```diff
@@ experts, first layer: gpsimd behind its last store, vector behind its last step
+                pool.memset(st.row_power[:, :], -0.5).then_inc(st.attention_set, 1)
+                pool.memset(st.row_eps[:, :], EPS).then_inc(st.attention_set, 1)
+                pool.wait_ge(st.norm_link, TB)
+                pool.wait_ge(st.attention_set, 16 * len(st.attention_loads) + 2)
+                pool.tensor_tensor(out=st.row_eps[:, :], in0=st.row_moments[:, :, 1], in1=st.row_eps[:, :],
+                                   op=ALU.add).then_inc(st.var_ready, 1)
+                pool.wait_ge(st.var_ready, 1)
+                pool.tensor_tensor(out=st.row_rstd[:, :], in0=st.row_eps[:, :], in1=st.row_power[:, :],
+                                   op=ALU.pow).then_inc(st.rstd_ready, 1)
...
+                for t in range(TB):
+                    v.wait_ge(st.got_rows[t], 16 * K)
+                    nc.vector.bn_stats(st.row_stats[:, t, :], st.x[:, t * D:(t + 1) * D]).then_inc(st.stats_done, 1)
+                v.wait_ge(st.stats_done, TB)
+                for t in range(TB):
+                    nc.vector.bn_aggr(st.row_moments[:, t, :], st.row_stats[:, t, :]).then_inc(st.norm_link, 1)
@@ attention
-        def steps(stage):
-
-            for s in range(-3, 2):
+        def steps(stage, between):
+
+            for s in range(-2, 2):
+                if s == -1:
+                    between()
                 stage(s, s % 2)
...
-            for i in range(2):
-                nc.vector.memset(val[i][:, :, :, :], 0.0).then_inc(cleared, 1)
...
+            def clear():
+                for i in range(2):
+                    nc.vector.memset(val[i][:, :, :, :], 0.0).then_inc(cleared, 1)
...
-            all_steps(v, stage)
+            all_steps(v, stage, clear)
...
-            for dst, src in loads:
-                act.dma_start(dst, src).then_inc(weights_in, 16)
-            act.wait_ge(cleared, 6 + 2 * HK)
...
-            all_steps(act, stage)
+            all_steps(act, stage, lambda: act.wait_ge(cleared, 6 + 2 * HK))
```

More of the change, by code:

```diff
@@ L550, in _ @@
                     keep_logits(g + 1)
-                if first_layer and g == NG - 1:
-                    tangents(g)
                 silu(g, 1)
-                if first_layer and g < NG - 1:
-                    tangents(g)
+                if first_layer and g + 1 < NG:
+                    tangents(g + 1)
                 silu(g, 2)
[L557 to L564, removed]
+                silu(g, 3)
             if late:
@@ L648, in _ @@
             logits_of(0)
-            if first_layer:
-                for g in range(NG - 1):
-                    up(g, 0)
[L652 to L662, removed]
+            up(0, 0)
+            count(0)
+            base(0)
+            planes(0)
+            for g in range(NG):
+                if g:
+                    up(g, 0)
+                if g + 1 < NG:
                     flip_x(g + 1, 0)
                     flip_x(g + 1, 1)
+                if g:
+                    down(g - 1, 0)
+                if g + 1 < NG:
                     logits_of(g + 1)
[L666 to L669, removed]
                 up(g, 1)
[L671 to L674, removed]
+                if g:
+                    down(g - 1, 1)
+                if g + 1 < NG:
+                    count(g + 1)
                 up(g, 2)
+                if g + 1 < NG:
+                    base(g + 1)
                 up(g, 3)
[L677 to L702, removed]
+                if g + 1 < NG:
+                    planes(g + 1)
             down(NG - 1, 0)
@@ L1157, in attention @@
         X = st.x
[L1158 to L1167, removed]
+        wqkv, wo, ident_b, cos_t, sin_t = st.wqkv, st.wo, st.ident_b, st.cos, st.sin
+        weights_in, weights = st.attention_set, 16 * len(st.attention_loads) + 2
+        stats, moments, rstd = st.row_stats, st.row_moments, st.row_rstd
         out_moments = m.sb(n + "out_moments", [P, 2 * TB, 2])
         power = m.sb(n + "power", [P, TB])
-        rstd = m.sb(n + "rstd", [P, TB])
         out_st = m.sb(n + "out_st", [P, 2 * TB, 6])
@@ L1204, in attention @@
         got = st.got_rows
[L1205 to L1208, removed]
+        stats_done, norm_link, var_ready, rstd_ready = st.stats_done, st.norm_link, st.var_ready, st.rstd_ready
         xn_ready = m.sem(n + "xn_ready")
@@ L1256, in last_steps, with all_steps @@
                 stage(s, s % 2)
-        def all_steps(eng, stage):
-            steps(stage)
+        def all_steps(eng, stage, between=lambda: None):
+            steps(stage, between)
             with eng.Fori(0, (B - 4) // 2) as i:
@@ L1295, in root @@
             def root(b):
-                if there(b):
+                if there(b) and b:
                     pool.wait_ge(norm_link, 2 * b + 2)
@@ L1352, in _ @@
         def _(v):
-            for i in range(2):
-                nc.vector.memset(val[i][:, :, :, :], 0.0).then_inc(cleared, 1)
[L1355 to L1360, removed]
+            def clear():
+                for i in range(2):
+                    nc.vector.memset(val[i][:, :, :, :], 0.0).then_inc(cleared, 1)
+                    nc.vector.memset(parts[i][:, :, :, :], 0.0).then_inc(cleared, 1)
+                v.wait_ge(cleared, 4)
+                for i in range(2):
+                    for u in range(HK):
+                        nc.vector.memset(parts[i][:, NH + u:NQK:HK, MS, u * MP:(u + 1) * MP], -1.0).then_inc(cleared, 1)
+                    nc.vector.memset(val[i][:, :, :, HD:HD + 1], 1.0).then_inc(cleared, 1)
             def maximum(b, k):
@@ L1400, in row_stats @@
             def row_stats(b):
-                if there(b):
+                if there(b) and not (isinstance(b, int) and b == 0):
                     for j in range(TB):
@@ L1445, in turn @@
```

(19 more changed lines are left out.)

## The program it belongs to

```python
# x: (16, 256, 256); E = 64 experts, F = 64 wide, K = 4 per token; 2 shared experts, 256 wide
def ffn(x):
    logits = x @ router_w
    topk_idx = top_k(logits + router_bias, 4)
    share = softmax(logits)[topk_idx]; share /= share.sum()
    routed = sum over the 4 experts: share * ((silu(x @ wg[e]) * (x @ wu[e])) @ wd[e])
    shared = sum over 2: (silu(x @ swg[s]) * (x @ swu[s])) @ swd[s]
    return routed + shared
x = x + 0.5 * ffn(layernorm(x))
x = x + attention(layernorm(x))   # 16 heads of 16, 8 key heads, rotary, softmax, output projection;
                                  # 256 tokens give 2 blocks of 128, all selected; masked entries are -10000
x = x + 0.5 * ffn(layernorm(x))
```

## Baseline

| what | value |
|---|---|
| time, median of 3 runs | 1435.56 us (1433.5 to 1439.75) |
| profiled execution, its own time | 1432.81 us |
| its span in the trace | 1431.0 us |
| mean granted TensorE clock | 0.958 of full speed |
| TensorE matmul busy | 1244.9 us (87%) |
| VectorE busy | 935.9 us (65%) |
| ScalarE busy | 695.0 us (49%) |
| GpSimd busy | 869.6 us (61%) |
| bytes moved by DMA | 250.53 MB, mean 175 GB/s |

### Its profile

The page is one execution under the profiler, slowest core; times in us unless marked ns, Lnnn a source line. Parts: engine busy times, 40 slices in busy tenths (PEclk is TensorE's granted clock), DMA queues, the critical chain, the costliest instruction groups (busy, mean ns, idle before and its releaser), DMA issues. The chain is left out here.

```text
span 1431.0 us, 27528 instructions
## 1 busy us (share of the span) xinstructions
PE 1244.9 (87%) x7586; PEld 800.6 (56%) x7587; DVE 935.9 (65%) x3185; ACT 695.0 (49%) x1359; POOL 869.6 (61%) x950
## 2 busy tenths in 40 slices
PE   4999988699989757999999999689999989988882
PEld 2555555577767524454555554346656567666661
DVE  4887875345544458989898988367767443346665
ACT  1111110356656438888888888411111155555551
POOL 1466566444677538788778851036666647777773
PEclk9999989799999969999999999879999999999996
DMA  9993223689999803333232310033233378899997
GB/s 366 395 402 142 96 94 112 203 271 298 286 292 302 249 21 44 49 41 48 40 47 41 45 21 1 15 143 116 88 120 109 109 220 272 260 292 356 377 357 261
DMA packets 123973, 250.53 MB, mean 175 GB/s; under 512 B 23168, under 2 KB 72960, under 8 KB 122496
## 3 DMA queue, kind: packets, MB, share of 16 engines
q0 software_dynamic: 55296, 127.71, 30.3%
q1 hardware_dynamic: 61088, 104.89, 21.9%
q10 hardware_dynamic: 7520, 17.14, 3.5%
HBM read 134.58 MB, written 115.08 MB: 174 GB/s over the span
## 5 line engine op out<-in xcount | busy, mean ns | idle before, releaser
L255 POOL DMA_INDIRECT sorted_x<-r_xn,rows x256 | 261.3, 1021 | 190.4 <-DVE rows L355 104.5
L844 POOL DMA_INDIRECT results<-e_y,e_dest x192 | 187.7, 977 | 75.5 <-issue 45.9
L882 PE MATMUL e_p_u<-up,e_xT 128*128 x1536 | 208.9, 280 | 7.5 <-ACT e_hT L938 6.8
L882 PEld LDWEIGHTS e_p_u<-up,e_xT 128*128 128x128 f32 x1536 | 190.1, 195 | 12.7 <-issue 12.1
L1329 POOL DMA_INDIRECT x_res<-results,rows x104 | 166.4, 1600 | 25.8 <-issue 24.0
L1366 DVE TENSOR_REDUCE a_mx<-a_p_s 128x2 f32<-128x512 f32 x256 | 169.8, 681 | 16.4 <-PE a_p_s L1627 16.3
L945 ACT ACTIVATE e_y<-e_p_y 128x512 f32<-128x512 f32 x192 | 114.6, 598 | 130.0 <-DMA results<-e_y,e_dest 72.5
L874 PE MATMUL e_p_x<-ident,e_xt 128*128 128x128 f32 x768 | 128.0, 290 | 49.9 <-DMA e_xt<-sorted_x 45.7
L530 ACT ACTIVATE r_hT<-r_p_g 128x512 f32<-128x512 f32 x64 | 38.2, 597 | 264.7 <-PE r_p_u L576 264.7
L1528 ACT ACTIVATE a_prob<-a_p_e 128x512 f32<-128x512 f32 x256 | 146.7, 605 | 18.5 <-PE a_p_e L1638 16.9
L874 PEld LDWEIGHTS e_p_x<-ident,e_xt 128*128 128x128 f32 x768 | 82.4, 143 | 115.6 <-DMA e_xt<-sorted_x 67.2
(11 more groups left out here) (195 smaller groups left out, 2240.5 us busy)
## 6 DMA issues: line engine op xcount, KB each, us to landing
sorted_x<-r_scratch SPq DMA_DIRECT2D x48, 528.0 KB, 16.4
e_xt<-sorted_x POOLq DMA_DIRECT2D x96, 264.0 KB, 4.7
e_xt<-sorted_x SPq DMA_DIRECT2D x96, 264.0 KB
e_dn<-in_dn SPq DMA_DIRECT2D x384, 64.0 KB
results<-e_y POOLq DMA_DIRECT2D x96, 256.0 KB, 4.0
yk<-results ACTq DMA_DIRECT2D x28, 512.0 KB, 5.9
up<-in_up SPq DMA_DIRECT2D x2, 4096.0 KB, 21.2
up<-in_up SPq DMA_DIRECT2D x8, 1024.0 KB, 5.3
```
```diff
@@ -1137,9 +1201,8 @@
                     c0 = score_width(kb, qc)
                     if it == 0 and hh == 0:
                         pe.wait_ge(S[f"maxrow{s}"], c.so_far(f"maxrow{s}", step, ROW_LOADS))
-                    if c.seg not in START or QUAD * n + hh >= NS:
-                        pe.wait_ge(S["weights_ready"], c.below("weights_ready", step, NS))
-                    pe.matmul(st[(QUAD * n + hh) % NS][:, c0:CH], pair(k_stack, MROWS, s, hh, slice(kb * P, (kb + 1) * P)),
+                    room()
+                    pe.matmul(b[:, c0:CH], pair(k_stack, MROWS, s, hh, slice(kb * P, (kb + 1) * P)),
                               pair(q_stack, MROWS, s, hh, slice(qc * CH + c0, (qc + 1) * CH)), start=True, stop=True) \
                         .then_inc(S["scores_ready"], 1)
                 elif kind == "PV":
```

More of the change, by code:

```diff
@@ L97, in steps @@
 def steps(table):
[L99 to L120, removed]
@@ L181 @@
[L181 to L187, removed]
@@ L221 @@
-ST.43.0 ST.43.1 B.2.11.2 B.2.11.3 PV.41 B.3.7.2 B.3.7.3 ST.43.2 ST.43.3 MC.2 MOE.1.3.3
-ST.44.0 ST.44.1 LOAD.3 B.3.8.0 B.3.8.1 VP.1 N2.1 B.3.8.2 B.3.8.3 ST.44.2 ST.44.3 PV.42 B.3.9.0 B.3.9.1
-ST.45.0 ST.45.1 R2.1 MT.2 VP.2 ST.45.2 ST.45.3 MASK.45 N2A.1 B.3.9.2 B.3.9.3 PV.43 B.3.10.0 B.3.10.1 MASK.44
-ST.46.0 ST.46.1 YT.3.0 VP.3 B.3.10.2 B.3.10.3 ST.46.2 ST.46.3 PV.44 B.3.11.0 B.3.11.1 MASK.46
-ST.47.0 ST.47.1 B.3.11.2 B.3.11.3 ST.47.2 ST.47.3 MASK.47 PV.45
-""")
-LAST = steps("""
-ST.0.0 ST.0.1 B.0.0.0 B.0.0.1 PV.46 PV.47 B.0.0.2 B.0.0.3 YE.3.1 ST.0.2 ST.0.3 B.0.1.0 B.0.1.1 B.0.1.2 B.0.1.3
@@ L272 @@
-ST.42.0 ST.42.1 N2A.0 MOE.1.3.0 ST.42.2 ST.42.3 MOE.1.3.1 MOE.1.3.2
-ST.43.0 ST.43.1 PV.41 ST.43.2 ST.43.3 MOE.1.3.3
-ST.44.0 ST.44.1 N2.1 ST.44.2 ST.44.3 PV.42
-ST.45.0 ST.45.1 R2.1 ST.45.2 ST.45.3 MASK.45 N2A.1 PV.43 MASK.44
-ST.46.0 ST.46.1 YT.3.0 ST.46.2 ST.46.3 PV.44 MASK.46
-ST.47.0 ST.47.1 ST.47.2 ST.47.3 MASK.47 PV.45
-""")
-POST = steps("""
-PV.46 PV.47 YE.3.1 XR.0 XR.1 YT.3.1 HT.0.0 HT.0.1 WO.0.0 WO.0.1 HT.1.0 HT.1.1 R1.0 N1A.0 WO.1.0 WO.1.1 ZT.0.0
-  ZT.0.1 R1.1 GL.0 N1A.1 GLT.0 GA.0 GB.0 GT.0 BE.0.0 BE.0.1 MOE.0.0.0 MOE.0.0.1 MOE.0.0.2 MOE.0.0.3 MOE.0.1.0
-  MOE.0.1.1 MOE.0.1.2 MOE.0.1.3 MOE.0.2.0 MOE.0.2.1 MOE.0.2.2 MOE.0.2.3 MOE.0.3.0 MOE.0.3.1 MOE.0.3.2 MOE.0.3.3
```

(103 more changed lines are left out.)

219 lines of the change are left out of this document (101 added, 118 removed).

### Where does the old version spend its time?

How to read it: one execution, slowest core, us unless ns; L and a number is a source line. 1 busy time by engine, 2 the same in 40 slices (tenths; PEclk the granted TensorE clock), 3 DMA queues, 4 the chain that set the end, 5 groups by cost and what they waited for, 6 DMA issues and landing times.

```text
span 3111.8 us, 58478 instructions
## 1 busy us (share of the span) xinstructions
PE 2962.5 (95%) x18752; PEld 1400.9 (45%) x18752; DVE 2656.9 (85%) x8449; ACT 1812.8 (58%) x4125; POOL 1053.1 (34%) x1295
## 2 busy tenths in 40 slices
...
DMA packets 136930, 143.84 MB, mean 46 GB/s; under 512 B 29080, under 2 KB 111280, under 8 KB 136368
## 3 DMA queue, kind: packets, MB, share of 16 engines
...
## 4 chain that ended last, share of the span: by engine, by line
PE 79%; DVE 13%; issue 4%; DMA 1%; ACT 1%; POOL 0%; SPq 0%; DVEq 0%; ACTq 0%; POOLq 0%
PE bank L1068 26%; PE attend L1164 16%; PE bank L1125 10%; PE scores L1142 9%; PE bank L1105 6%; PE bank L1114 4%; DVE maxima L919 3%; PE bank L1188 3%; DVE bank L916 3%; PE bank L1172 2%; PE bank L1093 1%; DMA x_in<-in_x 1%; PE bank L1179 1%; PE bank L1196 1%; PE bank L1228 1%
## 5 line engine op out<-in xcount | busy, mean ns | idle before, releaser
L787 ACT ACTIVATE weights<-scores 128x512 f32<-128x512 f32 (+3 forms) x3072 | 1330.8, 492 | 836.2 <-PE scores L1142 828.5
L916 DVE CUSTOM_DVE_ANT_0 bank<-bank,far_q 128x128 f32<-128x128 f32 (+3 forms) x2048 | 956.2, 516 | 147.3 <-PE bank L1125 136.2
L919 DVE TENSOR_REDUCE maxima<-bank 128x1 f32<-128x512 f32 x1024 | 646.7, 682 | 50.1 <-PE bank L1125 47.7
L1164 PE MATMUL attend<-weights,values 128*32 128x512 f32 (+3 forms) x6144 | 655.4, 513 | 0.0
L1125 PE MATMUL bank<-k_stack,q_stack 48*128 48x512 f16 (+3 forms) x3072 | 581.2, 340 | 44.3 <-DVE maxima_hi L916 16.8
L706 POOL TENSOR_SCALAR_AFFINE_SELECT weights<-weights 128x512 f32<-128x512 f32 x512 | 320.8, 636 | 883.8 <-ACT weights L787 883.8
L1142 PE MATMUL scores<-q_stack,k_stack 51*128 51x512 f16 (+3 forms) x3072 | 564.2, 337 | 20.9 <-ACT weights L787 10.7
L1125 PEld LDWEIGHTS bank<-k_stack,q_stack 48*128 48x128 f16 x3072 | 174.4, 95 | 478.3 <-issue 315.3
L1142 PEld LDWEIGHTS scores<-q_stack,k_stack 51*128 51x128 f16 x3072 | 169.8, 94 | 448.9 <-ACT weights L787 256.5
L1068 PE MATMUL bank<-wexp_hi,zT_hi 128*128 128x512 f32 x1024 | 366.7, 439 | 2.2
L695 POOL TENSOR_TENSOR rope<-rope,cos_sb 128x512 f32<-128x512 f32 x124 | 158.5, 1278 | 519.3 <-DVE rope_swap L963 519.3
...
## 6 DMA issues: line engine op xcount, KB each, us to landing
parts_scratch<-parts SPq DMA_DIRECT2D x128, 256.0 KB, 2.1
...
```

--------------------

| What you will do |
Go through the listing above and copy each line that contains "with".

| Output for this task |
@@ L1256, in last_steps, with all_steps @@
             with eng.Fori(0, (B - 4) // 2) as i:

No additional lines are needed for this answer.